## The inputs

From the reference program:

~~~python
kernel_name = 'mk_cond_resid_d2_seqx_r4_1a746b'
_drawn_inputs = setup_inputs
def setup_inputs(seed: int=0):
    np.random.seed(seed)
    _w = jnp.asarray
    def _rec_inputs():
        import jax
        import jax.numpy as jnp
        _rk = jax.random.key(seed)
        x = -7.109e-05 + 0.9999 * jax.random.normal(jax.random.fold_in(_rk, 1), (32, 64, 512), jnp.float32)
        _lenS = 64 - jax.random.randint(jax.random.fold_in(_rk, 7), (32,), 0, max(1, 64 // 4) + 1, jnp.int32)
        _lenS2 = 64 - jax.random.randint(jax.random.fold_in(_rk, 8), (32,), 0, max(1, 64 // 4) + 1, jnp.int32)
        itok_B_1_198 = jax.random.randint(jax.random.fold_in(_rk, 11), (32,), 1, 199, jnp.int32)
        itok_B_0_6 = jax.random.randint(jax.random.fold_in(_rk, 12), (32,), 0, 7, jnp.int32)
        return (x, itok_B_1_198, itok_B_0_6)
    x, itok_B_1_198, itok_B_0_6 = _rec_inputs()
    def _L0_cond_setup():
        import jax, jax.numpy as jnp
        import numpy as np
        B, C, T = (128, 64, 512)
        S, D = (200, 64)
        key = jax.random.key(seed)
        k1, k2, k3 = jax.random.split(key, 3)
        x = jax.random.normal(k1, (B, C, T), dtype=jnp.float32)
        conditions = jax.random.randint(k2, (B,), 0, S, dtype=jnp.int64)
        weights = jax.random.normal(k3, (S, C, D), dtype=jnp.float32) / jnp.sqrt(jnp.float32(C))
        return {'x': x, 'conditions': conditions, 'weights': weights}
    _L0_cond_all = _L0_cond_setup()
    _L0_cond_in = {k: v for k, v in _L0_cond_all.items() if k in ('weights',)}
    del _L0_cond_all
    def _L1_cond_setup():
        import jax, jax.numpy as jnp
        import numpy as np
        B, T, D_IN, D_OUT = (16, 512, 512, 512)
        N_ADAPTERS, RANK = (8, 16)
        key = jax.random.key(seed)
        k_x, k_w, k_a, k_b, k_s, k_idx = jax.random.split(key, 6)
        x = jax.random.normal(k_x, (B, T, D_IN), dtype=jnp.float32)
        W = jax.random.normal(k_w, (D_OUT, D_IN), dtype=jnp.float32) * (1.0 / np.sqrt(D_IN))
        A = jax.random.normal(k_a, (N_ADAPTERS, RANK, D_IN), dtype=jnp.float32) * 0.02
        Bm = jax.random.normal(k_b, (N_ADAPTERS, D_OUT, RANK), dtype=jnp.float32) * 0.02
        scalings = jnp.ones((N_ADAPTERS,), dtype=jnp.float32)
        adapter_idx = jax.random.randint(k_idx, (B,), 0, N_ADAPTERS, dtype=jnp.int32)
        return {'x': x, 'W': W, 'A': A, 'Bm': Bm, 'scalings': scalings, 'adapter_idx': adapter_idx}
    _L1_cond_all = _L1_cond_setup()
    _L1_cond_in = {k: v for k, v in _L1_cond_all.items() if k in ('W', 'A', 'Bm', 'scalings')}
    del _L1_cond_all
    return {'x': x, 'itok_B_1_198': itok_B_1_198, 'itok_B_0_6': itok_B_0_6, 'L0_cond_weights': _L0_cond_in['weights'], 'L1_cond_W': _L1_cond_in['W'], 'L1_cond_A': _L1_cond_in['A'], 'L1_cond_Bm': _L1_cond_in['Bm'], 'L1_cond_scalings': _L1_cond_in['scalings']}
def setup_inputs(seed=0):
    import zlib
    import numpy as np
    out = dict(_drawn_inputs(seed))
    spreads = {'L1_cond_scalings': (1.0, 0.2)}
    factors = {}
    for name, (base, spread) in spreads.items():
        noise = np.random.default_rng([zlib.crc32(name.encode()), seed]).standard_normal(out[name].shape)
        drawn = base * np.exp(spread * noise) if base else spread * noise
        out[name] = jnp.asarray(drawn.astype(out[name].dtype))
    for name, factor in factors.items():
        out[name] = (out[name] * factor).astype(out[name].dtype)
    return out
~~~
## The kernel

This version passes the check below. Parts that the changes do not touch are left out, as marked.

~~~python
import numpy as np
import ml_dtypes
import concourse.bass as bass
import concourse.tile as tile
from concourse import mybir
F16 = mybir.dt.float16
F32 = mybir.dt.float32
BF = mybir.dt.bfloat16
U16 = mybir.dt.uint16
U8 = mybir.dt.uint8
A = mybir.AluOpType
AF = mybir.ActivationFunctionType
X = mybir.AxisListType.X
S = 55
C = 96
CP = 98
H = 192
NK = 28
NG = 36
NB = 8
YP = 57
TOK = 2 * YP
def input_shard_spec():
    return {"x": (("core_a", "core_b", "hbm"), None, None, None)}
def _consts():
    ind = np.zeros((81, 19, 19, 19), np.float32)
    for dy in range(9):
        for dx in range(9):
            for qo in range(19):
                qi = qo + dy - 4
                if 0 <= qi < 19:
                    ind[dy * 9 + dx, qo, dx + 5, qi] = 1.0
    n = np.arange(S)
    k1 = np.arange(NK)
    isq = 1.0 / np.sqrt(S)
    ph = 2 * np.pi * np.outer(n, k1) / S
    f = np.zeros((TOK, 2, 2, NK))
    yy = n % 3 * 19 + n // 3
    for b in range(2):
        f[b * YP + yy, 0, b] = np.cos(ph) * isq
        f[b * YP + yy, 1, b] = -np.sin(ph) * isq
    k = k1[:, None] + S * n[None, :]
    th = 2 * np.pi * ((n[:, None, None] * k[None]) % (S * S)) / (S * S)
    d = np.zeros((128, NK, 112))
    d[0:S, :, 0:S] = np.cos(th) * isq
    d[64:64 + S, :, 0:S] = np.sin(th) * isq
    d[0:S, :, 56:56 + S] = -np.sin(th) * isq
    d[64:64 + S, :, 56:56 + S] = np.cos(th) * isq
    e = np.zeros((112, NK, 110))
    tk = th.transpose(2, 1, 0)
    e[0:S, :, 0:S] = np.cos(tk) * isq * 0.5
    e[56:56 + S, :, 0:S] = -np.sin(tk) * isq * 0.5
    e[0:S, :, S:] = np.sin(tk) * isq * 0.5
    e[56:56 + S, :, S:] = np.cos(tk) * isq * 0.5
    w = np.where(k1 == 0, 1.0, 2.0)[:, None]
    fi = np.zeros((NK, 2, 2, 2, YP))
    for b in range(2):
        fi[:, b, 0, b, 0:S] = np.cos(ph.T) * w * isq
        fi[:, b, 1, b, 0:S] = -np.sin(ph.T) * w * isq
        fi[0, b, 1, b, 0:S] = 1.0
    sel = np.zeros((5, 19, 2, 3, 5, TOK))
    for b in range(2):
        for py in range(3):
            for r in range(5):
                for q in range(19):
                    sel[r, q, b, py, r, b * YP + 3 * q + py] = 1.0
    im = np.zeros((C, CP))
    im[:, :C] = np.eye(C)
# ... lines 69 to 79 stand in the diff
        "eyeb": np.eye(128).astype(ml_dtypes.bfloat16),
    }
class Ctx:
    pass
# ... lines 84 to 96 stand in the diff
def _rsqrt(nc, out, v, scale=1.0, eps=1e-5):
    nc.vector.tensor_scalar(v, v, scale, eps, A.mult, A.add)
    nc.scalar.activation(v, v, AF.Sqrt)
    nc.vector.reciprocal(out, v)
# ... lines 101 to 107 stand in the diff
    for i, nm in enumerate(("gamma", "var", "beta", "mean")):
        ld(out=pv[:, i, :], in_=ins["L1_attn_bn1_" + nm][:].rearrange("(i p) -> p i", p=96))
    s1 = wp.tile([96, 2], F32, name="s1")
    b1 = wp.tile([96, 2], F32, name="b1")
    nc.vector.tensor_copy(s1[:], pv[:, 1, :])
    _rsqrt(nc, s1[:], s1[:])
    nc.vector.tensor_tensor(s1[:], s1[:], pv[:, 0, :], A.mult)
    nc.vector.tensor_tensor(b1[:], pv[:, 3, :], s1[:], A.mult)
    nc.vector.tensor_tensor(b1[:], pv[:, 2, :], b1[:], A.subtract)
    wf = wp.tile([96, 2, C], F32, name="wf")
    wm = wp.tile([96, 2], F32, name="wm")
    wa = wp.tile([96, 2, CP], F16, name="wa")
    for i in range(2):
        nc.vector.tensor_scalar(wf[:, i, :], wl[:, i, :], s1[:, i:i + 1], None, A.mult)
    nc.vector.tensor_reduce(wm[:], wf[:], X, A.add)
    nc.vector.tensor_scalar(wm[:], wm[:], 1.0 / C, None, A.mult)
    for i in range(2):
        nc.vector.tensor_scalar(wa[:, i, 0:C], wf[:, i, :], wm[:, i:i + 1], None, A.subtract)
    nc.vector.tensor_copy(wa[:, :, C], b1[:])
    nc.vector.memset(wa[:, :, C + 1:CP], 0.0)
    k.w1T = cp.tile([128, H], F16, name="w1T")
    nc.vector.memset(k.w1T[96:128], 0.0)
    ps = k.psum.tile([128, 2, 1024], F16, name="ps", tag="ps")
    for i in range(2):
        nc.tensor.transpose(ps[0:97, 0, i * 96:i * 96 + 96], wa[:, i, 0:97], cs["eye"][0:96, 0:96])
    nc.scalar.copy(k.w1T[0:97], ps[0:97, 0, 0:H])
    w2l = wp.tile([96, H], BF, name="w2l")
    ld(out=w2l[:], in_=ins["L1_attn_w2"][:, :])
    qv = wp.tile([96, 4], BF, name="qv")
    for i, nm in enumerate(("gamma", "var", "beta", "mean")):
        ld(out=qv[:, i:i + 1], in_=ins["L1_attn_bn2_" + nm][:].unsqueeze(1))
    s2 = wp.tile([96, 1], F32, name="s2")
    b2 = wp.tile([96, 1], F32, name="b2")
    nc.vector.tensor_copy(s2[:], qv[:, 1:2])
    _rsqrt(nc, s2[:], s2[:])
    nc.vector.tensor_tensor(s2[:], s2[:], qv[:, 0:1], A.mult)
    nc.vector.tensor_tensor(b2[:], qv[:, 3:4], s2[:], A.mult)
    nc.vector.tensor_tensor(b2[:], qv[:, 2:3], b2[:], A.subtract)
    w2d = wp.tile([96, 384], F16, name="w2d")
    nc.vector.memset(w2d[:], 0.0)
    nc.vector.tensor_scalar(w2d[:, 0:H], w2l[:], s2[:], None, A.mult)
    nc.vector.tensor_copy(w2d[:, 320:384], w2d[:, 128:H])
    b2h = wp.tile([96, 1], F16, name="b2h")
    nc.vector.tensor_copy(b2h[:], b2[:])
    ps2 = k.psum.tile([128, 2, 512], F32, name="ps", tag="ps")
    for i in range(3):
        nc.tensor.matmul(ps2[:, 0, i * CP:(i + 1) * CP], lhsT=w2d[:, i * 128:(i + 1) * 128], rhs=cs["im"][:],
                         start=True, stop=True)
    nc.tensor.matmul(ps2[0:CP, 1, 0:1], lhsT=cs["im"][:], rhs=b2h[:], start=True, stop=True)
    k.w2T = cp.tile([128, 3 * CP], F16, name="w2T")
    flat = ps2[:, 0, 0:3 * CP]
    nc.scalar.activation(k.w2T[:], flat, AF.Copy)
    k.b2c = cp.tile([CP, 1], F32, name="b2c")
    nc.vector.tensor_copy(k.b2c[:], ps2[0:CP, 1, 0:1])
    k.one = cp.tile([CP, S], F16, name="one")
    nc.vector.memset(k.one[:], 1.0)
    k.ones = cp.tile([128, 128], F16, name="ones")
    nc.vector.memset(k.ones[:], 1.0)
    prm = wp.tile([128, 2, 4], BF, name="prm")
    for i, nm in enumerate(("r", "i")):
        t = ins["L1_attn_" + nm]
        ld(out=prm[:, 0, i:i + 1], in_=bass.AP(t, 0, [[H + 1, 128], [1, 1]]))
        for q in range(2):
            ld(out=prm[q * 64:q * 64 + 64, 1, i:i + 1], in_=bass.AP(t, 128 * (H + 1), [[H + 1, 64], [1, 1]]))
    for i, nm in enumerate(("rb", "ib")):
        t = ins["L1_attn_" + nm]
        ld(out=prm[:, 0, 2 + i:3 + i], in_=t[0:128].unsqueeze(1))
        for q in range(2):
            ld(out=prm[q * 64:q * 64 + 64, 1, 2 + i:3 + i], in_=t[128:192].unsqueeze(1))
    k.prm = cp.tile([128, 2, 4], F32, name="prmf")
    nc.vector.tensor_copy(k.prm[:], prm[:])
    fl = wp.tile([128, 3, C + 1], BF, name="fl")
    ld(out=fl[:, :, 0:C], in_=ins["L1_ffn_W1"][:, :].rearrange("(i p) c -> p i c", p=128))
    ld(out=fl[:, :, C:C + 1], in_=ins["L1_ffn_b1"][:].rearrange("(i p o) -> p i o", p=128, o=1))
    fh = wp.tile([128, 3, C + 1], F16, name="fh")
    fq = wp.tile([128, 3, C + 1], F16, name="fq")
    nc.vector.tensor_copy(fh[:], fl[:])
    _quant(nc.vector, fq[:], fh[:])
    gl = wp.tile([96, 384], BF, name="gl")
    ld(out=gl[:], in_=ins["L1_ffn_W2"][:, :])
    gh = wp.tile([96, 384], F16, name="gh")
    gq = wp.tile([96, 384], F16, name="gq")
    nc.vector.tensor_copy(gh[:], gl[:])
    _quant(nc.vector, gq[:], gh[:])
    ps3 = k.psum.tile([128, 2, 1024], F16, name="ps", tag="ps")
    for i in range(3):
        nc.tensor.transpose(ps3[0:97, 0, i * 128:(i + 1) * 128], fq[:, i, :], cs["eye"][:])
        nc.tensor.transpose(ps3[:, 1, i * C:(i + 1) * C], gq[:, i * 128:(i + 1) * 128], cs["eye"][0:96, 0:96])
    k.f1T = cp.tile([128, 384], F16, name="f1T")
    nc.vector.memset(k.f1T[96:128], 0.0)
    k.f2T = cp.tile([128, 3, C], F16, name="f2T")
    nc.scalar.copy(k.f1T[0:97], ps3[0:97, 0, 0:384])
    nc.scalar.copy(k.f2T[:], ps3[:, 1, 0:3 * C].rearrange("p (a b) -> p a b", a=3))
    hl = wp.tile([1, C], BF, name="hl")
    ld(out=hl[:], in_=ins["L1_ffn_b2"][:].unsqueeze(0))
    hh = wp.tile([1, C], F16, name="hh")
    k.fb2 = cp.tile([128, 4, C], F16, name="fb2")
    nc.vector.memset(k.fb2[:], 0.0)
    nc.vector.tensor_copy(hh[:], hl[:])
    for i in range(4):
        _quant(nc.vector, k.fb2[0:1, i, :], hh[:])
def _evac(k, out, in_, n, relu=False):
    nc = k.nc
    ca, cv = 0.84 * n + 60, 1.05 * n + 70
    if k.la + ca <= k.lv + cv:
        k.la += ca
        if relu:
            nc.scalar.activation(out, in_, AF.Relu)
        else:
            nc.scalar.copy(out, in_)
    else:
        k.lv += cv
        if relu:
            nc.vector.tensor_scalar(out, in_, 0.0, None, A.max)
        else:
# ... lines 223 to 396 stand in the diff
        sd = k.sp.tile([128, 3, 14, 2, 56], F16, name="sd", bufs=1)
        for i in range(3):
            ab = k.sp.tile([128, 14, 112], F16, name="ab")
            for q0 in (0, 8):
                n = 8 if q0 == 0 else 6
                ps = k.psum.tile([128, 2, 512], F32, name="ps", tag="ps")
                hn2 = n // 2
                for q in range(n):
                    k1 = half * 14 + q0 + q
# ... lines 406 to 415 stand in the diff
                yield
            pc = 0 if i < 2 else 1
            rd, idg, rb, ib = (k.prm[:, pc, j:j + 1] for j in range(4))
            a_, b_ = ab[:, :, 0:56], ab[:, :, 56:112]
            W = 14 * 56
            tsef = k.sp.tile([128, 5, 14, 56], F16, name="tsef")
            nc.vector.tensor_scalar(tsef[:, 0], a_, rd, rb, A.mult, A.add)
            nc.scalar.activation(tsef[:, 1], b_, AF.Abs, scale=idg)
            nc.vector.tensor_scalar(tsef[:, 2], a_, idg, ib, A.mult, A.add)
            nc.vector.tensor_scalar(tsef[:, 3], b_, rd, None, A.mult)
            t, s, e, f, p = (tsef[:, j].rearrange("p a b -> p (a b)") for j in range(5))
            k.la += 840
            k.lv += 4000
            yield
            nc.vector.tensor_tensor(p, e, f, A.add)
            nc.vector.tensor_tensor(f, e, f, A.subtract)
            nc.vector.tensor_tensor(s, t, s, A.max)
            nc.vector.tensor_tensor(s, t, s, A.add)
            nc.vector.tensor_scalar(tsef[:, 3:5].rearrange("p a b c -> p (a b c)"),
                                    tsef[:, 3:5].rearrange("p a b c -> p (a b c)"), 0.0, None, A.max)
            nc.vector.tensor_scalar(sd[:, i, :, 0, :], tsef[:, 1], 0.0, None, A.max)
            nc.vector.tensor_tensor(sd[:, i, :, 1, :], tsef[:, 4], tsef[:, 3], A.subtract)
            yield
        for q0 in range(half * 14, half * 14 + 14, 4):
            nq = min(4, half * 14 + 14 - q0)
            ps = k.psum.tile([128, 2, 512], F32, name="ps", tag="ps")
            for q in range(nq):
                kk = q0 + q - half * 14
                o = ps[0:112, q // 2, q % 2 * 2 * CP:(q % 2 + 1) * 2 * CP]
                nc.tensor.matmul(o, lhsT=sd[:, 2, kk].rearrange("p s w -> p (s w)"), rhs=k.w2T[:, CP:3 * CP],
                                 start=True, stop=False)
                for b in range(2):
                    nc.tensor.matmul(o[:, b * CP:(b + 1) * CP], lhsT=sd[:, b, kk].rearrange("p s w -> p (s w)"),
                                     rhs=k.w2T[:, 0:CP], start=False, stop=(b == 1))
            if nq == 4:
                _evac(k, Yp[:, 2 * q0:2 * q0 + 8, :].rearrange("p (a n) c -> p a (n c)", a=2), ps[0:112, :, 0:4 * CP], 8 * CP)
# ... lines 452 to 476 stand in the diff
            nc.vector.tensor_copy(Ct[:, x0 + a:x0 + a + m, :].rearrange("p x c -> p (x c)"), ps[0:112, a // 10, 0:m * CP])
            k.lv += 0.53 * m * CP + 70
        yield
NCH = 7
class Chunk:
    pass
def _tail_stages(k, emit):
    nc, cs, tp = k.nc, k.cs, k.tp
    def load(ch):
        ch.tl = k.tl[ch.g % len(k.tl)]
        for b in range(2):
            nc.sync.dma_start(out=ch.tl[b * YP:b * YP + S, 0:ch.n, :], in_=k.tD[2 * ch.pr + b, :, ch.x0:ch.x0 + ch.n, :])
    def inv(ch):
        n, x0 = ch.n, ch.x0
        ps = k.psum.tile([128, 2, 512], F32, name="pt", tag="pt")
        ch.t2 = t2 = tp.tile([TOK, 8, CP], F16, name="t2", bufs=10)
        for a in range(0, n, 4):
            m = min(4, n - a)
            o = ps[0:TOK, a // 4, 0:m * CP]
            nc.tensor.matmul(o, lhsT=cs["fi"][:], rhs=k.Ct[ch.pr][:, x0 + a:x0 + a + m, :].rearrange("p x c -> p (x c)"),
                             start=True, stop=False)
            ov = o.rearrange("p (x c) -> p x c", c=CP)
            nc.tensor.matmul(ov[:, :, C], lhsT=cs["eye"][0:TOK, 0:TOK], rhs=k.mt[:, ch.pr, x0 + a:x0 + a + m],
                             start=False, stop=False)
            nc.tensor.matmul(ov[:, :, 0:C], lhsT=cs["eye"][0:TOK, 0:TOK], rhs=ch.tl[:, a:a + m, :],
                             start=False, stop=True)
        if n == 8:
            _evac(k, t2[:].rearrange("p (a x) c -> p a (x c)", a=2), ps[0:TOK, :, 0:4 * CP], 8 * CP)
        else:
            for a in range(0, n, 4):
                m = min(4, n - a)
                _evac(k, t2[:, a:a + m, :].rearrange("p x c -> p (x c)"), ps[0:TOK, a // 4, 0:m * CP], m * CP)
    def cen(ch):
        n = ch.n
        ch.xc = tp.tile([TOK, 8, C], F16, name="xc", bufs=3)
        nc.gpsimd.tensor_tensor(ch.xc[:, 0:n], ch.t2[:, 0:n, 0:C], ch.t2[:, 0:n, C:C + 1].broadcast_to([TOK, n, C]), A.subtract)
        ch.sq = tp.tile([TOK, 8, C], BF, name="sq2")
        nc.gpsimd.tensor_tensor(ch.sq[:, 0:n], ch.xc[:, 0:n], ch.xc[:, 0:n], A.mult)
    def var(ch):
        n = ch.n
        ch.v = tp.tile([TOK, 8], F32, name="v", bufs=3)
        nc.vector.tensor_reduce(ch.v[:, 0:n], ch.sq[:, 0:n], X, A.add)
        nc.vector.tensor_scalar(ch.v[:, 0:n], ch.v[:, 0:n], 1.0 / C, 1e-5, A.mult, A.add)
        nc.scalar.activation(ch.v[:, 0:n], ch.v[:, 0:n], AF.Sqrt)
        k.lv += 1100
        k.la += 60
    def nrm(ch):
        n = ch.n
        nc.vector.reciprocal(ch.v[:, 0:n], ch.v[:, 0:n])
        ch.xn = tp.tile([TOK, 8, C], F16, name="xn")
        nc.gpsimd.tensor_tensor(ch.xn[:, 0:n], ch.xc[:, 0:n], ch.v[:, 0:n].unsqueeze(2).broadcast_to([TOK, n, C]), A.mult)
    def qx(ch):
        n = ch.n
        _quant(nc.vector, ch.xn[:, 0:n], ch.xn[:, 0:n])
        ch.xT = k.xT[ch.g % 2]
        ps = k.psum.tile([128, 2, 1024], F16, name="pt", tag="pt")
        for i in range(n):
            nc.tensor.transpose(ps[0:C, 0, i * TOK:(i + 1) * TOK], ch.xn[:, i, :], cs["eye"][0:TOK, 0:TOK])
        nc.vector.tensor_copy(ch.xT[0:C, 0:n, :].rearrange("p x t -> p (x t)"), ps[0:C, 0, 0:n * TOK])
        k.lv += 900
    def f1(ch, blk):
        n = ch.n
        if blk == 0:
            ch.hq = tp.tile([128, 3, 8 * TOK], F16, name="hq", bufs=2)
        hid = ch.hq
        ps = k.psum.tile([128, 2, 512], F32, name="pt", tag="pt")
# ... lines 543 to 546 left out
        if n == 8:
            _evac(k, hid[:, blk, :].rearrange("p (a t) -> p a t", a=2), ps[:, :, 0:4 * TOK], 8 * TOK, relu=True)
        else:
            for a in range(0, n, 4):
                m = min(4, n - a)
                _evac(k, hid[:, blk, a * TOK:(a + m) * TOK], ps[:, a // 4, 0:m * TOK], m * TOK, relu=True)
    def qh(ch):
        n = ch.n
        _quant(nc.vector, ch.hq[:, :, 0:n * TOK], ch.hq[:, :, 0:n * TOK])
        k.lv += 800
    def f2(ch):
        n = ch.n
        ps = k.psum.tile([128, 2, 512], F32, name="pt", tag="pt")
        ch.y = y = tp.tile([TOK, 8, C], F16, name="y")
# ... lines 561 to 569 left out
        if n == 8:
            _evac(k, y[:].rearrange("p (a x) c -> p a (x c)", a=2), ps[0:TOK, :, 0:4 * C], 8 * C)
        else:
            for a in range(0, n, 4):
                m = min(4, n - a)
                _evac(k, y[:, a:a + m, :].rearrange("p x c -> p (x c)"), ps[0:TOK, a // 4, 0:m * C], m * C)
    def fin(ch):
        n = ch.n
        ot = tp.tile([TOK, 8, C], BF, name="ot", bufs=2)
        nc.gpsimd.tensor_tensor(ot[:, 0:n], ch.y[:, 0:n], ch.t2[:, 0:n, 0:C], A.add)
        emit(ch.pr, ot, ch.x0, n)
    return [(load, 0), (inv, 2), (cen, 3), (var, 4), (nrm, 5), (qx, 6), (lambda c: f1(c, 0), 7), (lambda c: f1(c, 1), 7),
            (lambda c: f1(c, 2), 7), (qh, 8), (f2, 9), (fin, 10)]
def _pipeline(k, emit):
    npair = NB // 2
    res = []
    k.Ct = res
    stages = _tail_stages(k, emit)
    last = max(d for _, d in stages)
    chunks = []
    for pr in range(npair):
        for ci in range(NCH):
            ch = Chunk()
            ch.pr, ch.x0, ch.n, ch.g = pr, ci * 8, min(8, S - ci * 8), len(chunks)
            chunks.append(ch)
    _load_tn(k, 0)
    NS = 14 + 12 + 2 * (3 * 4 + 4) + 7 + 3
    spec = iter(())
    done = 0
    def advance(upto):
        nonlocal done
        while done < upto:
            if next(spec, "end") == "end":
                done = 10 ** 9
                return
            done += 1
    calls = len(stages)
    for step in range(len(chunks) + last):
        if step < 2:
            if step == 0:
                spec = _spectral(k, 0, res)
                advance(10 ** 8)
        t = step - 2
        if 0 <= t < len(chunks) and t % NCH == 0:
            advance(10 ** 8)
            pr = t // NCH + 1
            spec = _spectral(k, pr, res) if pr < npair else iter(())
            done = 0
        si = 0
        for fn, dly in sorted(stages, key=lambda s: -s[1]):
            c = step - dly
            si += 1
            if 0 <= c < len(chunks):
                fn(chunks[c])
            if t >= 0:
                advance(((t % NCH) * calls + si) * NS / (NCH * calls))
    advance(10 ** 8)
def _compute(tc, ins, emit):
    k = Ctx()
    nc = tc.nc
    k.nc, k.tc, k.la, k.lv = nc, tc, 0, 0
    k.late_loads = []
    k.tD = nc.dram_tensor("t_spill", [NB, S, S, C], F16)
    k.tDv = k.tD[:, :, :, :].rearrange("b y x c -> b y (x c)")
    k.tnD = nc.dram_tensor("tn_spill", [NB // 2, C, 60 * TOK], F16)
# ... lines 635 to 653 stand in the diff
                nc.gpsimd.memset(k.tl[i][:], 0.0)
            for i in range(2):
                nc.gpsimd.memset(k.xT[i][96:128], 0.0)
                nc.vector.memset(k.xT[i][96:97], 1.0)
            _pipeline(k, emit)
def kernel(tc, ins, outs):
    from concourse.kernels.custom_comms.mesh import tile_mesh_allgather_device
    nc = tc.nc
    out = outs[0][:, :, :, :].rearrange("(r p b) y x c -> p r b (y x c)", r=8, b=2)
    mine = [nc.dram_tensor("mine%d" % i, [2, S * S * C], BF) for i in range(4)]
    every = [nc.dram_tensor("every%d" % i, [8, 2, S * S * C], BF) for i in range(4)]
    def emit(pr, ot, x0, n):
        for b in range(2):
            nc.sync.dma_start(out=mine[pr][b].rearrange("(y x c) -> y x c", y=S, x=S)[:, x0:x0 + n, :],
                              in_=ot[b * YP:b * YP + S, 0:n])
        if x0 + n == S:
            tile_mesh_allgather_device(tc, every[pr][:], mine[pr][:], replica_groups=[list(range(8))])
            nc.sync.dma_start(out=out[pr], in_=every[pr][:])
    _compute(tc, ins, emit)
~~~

## ABOUT THIS TASK
Wherever the string "astype" occurs in the listing, return the line it sits on.

## RESPONSE TO THE EXERCISE
        out[name] = jnp.asarray(drawn.astype(out[name].dtype))
        out[name] = (out[name] * factor).astype(out[name].dtype)
        "eyeb": np.eye(128).astype(ml_dtypes.bfloat16),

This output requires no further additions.